Chloé Roose : la foodista de la Tech

Avec Take Eat Easy, Chloé Roose régale les gastronomes urbains à domicile, en livrant à vélo les petits plats de leurs restaurants préférés. Après Bruxelles, la start-up belge, lancée en 2013, s'est implantée en France, en Espagne et au Royaume-Uni. Un succès dont sa cofondatrice nous dévoile les ingrédients.

En quelques mots, en quoi consiste Take Eat Easy ?
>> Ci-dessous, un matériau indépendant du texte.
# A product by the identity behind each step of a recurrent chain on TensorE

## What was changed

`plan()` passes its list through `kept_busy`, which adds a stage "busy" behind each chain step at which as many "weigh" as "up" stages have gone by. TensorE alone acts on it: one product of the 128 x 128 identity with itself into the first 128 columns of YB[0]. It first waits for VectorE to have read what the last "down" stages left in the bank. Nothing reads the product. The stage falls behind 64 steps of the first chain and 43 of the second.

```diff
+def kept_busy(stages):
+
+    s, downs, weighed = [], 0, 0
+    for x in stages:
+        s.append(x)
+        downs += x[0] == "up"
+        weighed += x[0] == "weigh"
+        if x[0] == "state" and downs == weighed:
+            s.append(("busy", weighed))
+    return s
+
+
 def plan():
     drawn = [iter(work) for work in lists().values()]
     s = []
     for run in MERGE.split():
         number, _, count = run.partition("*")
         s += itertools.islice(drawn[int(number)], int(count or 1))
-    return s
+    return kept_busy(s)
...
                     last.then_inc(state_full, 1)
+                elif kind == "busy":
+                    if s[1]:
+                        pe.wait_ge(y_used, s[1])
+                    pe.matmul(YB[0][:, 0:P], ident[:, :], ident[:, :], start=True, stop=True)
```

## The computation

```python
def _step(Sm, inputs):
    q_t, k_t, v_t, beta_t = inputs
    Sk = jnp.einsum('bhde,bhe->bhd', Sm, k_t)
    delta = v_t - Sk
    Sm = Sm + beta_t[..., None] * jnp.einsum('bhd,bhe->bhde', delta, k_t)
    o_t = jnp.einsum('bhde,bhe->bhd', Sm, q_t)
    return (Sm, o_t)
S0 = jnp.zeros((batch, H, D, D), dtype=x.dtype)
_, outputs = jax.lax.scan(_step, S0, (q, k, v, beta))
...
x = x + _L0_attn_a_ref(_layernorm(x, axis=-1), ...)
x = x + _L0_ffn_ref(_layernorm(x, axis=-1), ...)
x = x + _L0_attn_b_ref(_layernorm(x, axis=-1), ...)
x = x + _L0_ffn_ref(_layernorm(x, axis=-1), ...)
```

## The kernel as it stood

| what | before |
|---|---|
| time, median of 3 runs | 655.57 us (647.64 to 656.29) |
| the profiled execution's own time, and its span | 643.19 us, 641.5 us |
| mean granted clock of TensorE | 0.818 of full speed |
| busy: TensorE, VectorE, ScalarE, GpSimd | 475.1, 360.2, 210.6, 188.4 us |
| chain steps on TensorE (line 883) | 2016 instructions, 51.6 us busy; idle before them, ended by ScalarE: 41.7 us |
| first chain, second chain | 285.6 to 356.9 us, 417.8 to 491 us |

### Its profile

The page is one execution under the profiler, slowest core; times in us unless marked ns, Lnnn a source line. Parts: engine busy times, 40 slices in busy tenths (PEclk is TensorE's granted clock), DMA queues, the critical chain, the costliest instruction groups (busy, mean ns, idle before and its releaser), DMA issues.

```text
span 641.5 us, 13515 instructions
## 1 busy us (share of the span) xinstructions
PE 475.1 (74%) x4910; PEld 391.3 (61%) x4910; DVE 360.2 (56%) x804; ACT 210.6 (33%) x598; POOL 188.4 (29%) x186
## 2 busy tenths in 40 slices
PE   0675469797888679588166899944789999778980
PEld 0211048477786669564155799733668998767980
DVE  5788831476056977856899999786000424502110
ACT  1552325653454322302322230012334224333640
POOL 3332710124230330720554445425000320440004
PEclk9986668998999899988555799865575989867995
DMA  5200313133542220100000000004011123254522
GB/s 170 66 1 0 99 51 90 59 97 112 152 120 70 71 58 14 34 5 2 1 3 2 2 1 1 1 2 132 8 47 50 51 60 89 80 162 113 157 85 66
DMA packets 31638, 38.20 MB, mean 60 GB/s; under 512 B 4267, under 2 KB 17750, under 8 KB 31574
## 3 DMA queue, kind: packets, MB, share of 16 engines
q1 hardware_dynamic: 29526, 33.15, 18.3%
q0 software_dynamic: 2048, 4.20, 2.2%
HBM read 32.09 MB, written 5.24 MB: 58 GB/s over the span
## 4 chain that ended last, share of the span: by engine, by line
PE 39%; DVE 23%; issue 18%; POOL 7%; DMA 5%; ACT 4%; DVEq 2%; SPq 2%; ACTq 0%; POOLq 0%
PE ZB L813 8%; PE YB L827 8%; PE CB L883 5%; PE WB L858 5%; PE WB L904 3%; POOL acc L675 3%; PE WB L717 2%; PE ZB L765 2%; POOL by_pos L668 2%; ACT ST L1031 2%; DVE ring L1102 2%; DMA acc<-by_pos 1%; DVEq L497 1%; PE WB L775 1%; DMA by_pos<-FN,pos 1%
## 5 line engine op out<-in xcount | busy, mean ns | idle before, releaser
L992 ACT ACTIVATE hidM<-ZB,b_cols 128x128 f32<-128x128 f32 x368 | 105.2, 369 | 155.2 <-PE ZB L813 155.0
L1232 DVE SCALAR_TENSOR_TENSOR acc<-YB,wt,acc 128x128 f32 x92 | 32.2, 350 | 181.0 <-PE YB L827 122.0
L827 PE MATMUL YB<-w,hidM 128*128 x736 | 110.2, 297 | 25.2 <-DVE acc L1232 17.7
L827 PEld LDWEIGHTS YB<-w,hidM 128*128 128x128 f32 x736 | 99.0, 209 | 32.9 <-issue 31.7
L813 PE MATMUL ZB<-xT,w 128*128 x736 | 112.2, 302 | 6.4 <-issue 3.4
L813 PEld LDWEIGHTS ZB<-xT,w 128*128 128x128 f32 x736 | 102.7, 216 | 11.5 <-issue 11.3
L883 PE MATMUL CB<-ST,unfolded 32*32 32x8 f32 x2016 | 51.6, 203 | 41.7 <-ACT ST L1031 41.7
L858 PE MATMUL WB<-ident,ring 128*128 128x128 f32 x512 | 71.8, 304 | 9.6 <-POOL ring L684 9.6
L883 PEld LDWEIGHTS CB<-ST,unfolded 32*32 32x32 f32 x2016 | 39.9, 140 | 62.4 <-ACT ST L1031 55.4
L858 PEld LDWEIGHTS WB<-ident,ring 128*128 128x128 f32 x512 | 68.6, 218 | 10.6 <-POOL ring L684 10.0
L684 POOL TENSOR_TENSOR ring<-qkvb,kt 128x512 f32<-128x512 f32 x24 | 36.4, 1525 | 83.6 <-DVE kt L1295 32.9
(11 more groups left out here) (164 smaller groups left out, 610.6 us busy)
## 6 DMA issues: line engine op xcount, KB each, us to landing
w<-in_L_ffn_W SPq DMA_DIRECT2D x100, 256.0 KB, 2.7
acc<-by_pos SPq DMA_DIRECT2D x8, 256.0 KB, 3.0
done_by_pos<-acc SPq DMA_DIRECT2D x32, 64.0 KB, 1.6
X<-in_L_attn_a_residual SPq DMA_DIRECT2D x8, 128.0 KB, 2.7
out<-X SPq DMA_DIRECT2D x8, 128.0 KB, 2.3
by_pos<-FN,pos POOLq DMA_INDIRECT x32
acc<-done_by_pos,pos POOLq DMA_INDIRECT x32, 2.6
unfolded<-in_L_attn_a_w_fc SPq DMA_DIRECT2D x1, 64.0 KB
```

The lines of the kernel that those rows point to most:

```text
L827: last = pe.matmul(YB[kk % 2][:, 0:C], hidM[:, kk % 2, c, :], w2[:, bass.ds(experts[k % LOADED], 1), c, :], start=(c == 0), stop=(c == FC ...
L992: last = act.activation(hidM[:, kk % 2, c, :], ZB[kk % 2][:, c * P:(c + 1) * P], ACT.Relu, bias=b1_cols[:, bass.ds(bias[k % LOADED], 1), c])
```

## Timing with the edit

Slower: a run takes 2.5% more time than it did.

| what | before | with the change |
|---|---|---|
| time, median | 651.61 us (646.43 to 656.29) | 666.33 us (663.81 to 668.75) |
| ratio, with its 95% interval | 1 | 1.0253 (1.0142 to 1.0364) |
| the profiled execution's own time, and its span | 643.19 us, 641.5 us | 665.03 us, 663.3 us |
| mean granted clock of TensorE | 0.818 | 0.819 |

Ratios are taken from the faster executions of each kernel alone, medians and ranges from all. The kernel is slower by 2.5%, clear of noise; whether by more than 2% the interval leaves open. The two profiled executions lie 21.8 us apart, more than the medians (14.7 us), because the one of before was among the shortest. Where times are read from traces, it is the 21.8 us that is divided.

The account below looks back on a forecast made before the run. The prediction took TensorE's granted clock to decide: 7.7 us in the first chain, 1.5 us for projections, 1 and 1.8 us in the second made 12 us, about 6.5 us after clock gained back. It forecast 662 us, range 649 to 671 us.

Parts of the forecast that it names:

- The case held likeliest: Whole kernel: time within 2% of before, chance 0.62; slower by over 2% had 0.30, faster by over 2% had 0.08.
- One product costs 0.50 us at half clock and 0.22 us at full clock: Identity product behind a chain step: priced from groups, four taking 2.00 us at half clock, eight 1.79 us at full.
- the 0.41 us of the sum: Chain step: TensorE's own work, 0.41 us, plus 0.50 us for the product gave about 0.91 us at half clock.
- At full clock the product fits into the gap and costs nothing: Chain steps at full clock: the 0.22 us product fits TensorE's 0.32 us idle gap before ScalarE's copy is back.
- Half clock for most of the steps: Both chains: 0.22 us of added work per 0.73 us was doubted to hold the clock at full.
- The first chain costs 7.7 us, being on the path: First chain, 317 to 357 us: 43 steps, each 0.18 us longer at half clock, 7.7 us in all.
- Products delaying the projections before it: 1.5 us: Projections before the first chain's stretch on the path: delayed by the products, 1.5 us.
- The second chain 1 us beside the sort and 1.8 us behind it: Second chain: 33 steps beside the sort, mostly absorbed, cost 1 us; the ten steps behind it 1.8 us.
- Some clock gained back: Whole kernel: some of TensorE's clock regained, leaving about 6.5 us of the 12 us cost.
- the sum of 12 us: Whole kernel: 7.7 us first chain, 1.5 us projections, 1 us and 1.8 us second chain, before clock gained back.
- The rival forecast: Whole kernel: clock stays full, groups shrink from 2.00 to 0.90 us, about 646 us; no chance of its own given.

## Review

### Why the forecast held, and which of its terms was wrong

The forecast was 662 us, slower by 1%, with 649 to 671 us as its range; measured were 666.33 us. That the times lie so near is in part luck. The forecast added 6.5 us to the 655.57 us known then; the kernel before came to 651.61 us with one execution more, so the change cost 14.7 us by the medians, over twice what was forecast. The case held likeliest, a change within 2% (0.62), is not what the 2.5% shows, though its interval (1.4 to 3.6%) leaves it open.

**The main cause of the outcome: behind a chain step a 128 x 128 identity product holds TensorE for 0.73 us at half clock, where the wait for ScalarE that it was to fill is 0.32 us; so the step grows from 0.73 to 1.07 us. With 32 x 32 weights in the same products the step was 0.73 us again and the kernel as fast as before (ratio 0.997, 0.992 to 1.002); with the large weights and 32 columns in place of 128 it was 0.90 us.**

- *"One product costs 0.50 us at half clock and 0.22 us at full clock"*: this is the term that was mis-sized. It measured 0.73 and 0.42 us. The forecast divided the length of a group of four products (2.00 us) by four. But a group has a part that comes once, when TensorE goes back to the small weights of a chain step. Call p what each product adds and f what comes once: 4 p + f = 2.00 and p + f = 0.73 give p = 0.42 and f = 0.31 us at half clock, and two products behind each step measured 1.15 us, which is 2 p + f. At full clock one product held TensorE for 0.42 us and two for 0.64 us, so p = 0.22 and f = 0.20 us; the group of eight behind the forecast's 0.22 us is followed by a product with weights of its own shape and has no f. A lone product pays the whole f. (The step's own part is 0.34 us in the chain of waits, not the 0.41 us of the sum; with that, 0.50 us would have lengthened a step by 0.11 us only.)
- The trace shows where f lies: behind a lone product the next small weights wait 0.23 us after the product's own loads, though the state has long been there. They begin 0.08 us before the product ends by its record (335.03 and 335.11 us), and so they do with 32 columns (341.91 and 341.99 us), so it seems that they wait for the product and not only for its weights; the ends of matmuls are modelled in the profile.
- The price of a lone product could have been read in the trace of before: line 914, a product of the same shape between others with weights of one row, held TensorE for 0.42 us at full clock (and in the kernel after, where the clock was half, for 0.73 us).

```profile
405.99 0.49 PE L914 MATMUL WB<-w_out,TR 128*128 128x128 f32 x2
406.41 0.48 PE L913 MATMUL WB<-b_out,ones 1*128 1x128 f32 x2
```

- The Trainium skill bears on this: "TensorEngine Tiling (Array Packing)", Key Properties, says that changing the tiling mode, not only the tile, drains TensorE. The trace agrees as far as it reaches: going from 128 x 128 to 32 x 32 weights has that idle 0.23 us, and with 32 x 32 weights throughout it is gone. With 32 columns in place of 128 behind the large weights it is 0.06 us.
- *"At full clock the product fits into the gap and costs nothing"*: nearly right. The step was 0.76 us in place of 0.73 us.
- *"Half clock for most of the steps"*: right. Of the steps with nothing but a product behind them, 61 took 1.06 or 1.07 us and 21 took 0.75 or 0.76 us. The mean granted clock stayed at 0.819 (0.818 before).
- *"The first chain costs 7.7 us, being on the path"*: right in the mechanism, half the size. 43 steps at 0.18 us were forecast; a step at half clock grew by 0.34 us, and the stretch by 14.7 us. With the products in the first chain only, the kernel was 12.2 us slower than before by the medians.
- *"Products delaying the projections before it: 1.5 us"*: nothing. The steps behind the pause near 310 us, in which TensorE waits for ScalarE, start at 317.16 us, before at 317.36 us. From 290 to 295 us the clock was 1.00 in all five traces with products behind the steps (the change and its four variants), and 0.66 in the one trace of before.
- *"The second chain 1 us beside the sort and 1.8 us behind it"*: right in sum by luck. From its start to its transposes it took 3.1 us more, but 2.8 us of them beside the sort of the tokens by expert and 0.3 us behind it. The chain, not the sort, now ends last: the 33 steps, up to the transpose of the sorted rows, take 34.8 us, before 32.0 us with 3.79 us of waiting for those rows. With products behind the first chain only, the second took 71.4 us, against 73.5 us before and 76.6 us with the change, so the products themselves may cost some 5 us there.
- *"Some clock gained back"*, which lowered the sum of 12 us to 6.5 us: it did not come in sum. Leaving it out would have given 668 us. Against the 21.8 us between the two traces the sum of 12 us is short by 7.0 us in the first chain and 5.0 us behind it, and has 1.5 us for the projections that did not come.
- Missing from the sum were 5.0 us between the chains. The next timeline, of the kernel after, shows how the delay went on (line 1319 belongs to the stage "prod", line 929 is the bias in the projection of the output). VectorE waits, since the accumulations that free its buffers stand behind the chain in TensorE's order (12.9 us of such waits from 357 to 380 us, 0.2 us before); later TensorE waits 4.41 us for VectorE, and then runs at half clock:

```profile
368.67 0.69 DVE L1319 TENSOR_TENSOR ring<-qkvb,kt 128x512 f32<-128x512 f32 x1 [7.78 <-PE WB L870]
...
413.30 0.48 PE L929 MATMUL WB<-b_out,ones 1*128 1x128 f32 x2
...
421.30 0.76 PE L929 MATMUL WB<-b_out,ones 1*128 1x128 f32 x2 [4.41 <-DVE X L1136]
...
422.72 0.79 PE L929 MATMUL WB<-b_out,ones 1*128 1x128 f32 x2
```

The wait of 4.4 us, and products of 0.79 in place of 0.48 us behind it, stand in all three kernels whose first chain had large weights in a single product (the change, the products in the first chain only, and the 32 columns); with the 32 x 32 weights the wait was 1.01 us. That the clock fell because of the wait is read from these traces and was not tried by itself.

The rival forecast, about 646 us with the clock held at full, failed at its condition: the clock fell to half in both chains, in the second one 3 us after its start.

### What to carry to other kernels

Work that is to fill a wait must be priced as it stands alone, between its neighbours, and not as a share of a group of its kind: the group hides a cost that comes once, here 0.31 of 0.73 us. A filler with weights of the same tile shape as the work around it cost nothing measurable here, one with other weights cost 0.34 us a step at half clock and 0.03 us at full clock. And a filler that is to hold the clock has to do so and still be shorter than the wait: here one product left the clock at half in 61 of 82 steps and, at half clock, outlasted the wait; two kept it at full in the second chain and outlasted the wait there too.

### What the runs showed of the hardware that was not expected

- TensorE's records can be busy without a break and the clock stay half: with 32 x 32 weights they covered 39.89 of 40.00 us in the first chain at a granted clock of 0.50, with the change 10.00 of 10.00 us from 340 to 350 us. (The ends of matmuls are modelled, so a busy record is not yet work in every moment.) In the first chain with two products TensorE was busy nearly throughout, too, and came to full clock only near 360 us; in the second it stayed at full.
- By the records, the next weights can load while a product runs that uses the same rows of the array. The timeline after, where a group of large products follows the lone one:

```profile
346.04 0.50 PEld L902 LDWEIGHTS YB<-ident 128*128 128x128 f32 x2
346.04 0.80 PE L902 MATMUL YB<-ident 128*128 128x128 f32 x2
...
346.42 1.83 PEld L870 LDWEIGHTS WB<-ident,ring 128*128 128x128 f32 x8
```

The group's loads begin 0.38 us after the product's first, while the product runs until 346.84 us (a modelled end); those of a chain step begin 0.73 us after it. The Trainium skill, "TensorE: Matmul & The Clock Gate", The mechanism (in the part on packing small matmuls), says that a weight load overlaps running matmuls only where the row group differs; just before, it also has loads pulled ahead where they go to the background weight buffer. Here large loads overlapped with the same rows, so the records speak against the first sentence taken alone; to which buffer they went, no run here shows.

Chloé Roose : Take Eat Easy est une plateforme intermédiaire qui met en relation des clients désireux de se faire livrer des repas de bonne qualité, des restaurants qui veulent augmenter leur chiffre d’affaires et leur rentabilité globale, et des coursiers indépendants qui souhaitent gagner un revenu supplémentaire en roulant à vélo.

Comment l’idée vous est-elle venue ?

Nous sommes quatre amis d’enfance à l’origine de Take Eat Easy [Chloé et Adrien Roose, Jean-Christophe Libbrecht et Karim Slaoui, ndlr]. Nous avons commencé à discuter de l’idée il y a un peu plus de trois ans et demi quand mon frère Adrien, qui est CEO, est revenu de Londres où il travaillait dans la finance. Il se faisait énormément livrer là-bas car il sortait tard du bureau. Mais à l’époque, il existait uniquement des services comme Allo Resto ou Just Eat qui mettent en relation les clients et des restaurants assumant eux-mêmes la livraison. Un modèle assez pauvre, ne garantissant ni la qualité des plats, ni celle de la livraison.

Nous nous sommes ainsi donné pour ambition de révolutionner la livraison de plats à domicile en travaillant uniquement avec des restaurants de qualité et en assurant 100 % des livraisons nous-mêmes.

Où en étiez-vous avant de vous lancer dans l’entrepreneuriat ?

Mon parcours était plutôt artistique et foodie. J’ai fait des études d’architecture et de design à La Cambre, à Bruxelles. J’étais en deuxième année de master, donc en plein mémoire, quand nous avons commencé à travailler sur Take Eat Easy. Nous nous sommes retrouvés tous les quatre à essayer de tout faire nous-mêmes alors que nous ne connaissions rien ni en vente, ni en marketing, ni en logistique.

Nous avons eu la chance d’être pris dans l’incubateur de start-up Nest’Up, qui était le premier en Belgique à l’époque. C’est aussi au cours de cette année que j’ai créé un restaurant éphémère à Bruxelles avec l’amie avec qui j’avais fondé Brussel’s Kitchen, un blog de bonnes adresses culinaires. Pendant une semaine, nous avons collaboré avec des jeunes chefs qui devaient chacun élaborer un menu monochrome. J’avais déjà cette disposition à monter des projets qui me plaisaient en dehors de l’école.

Comment vous démarquez-vous de vos concurrents, Foodora et Deliveroo ?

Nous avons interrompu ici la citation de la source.